*Exercise*: Among the records that follow, how many lines contain the word "append"? Give the number and no other words.

*Source data*:
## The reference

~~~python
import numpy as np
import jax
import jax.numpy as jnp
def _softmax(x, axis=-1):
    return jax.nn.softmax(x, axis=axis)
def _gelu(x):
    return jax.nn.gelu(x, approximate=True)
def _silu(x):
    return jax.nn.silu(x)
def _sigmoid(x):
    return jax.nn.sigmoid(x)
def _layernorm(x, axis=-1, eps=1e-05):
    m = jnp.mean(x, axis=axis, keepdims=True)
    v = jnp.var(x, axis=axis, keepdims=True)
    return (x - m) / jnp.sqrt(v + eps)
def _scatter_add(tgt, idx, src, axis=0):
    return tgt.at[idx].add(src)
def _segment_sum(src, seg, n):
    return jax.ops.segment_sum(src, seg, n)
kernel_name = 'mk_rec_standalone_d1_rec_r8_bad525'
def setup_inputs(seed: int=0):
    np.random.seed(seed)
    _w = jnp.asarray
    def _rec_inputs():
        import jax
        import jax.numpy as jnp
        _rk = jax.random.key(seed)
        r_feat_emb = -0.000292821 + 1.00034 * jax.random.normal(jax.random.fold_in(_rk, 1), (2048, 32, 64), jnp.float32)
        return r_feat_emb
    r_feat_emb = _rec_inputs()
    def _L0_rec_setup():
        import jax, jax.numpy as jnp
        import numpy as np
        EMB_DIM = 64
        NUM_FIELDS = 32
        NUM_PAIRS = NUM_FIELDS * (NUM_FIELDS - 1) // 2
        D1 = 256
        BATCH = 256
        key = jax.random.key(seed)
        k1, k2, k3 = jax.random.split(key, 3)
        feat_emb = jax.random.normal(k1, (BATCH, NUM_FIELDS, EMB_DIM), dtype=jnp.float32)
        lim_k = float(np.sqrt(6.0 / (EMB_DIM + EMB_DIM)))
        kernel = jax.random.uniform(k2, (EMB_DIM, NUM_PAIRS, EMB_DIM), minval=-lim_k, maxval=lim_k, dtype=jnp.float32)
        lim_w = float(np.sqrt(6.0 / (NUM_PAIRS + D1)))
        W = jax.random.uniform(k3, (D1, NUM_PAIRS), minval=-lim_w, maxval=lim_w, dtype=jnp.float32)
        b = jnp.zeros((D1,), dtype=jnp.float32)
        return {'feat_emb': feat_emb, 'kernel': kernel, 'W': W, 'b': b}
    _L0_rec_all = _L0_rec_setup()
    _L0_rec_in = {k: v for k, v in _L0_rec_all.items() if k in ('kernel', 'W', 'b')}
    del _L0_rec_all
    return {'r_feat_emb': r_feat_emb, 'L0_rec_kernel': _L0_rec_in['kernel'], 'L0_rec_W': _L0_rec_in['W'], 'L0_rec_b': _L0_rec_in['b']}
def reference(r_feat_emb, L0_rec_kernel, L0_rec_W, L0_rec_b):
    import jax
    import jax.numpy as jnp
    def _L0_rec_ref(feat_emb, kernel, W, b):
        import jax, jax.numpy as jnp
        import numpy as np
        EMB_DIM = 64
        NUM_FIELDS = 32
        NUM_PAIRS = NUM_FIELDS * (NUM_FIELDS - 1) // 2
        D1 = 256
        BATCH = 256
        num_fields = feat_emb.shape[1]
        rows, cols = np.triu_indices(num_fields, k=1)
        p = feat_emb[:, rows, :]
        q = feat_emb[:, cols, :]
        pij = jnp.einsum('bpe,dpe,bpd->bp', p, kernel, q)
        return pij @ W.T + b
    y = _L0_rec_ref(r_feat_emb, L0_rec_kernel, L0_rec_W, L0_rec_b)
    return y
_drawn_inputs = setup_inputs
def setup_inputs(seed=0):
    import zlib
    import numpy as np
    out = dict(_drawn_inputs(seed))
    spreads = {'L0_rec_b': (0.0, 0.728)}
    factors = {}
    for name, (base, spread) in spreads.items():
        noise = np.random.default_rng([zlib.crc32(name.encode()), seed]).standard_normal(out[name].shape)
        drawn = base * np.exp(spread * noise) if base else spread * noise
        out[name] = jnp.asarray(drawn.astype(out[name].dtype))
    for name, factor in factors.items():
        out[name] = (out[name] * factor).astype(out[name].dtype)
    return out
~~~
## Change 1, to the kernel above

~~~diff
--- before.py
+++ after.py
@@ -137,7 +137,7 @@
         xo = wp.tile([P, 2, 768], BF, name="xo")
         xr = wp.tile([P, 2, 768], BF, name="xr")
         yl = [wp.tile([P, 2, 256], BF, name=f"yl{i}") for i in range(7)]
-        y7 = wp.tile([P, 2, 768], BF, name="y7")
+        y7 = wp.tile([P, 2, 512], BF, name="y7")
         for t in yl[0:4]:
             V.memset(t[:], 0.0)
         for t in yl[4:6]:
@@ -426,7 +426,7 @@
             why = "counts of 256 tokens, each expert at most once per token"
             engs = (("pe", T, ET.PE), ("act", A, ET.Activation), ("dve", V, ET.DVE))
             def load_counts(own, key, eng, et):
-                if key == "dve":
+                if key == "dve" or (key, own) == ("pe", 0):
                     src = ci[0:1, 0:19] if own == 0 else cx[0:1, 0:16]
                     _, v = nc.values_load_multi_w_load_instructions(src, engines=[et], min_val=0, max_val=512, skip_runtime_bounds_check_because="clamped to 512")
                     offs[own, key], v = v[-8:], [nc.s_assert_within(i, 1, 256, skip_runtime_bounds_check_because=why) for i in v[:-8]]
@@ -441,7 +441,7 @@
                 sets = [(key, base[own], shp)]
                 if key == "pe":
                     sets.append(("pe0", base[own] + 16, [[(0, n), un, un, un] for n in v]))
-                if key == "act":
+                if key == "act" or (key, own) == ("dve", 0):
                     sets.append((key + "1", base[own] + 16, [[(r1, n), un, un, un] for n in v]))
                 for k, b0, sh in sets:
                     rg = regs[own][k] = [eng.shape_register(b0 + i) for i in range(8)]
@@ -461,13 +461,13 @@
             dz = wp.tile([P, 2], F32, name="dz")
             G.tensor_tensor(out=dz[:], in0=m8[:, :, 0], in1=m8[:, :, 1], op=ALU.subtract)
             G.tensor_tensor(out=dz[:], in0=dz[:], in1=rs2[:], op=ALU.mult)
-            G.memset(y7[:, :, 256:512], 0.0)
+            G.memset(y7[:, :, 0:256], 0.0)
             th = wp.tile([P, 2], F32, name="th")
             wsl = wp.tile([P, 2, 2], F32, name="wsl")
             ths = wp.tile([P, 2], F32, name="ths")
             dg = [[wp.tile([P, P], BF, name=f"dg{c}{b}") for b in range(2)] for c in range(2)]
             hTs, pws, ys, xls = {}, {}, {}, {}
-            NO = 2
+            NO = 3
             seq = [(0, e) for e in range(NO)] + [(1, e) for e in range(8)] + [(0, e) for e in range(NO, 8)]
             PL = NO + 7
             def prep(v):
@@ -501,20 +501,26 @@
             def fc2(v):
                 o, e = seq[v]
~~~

*Problem solution*: 2